Tears of the transversalis fascia and protrusion of peritoneal fat and nerve compression
The athlete’s history helps us to decide between a conservative and surgical treatment. The acute onset of symptoms suggests a conservative approach with anti-inflammatory therapy and rest. The specific physiotherapy required to redress the balance between the abdominal muscles, rectum and external oblique, internal and transverse and the most powerful adductor muscles will have to continue for a period of 8–12 weeks, depending on the severity of injury. The difference in the competitive level will have to be considered in choosing treatment. After 12 weeks, if there are still conditions for not playing a match, surgical treatment is called for. Although symptoms mainly refer to one side, it is preferable to operate on both sides in order to restore fair distribution of lines of force.
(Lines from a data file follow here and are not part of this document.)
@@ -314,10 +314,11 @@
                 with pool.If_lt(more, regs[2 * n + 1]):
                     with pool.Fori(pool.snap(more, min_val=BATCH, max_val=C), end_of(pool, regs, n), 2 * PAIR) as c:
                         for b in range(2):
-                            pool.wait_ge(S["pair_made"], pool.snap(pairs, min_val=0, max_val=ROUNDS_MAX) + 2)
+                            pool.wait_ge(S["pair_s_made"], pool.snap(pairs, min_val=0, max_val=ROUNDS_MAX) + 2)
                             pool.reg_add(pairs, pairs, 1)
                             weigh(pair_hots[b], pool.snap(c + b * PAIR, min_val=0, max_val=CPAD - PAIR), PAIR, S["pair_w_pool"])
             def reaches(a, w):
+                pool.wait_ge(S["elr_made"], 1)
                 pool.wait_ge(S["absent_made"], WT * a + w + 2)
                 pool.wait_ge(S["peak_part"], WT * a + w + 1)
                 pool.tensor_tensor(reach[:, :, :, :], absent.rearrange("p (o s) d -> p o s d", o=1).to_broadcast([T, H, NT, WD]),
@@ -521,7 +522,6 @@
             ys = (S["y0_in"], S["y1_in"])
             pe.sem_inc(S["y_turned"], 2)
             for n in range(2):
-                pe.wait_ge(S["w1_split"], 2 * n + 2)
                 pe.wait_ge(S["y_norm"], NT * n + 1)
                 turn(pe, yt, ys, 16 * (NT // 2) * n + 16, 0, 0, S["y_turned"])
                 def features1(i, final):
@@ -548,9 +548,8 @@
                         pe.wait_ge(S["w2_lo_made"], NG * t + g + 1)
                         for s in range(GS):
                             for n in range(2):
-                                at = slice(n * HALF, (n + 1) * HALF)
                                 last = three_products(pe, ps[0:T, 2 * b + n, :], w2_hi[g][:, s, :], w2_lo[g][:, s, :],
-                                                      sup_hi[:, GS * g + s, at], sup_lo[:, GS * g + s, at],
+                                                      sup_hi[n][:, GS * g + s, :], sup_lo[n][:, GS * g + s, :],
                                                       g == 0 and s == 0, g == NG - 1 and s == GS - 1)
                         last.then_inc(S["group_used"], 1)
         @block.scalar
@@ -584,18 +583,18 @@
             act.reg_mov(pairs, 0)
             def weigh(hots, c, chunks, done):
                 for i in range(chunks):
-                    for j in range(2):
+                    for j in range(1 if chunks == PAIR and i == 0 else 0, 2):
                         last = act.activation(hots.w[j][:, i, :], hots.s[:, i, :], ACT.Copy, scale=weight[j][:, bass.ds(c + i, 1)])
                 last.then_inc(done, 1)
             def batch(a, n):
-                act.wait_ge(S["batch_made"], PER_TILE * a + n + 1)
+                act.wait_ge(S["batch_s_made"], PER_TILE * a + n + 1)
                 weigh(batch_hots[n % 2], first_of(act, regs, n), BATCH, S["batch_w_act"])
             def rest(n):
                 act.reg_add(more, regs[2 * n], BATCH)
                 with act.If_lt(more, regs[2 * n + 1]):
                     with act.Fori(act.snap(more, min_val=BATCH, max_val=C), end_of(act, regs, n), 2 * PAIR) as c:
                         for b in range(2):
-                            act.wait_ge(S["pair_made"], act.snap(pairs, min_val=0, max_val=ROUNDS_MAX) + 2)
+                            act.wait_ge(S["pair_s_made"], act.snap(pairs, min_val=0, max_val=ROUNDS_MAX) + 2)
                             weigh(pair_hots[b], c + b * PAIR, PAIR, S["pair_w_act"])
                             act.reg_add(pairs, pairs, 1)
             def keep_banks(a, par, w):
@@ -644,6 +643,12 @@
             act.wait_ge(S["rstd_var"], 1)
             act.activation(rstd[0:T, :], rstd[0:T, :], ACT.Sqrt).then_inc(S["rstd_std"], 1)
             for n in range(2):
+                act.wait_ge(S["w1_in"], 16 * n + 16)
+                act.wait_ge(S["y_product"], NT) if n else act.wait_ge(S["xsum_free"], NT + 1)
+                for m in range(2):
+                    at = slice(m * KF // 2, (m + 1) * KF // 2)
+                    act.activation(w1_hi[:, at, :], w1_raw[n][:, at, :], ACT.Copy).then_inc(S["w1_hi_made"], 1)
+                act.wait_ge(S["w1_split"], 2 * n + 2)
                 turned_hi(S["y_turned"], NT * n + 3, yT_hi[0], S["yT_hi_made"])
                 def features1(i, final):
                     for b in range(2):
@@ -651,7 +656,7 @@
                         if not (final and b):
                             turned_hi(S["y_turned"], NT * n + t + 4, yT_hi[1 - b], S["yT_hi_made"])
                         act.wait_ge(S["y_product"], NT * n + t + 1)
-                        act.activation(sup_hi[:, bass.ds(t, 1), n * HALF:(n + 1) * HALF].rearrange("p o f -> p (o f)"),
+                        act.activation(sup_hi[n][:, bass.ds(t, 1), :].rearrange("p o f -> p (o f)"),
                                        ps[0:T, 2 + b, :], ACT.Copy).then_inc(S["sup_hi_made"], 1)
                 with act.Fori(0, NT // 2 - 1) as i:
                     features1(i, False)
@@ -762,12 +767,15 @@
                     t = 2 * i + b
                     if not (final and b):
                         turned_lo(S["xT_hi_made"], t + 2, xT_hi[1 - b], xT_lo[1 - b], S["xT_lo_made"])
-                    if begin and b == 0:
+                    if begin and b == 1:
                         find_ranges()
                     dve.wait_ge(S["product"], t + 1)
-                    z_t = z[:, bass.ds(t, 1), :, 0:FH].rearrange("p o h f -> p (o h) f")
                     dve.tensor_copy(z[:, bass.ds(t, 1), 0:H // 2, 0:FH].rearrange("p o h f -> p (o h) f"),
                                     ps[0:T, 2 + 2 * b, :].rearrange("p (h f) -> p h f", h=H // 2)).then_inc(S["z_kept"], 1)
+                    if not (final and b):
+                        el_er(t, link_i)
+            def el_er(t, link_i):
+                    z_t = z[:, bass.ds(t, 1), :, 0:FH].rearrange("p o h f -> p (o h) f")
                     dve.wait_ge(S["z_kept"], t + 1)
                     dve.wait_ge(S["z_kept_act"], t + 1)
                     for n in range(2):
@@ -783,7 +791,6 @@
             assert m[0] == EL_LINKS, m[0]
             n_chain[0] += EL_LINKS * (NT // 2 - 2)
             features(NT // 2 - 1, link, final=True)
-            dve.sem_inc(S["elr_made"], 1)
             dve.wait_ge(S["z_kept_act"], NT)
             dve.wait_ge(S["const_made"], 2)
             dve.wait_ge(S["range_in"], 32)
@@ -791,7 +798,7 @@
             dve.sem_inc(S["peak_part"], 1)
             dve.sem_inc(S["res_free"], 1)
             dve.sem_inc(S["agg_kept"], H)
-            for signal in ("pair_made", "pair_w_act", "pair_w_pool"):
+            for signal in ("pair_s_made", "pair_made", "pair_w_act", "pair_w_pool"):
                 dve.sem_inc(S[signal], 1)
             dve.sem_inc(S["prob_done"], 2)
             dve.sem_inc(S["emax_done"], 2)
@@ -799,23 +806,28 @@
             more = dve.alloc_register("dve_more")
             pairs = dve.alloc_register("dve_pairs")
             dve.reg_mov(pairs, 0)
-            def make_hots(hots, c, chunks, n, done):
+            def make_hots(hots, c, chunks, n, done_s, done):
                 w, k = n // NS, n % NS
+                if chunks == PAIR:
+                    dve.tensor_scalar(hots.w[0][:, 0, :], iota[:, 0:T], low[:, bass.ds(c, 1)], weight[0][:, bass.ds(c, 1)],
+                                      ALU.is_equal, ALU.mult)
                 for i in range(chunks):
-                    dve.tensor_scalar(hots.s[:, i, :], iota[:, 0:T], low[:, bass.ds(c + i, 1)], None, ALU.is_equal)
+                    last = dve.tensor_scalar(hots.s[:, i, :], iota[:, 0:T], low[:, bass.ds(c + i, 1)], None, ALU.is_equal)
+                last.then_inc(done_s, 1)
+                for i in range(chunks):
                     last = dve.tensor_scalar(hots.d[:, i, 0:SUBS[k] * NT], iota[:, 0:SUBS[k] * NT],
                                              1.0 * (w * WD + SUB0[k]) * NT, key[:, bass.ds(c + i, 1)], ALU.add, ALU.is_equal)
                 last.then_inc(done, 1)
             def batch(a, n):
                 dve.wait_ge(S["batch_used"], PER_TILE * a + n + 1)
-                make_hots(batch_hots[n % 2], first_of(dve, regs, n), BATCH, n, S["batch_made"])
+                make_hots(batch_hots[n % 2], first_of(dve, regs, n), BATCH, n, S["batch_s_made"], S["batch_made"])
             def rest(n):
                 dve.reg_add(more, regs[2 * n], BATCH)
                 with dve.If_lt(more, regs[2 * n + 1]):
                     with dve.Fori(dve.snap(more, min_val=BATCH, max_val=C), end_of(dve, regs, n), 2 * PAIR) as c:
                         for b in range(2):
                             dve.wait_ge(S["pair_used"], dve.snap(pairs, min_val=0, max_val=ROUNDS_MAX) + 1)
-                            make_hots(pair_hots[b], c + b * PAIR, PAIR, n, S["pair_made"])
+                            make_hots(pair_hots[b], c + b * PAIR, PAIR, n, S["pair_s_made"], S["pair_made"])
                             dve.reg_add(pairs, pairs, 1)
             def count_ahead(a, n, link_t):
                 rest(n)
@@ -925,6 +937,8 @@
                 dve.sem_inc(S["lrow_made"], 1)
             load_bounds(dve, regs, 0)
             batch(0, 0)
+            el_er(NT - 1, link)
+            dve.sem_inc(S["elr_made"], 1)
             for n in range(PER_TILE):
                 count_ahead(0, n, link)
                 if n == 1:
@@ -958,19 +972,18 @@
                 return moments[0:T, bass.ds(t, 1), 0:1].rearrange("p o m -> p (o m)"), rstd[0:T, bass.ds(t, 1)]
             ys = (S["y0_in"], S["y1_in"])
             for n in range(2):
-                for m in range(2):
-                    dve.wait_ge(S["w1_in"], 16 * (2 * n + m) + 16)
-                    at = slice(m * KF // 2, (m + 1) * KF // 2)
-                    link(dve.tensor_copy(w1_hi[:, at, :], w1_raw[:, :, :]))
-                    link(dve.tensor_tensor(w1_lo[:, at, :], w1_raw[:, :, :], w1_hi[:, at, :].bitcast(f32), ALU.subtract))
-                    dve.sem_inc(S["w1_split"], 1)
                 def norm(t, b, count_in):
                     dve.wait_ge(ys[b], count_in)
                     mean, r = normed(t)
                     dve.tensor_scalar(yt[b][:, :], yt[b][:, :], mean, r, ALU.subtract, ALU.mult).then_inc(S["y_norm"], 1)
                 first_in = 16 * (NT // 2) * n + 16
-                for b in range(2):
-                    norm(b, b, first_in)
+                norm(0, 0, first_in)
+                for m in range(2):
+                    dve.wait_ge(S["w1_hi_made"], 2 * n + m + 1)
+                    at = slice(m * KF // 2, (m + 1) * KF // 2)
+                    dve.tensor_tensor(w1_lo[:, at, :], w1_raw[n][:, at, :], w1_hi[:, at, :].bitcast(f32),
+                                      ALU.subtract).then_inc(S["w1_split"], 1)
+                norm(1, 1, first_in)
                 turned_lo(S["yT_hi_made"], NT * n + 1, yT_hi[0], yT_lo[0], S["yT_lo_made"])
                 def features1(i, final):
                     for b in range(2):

Surgical techniques proposed in the treatment derive from those used in traditional surgery for hernias [20, 21]. The open techniques with or without the mesh implant (Figs. 12.4 and 12.5) are designed to reconstruct the transversalis fascia, to reduce the angle between conjoint tendon and inguinal ligament and in strengthening the internal inguinal ring (Fig. 12.6). The association of a decompression or neurolysis of ilioinguinal and genitofemoral nerves and more rarely of iliohypogastric nerve depends on their anatomical position in the context of the injury observed. The observation is possible only with open repair techniques.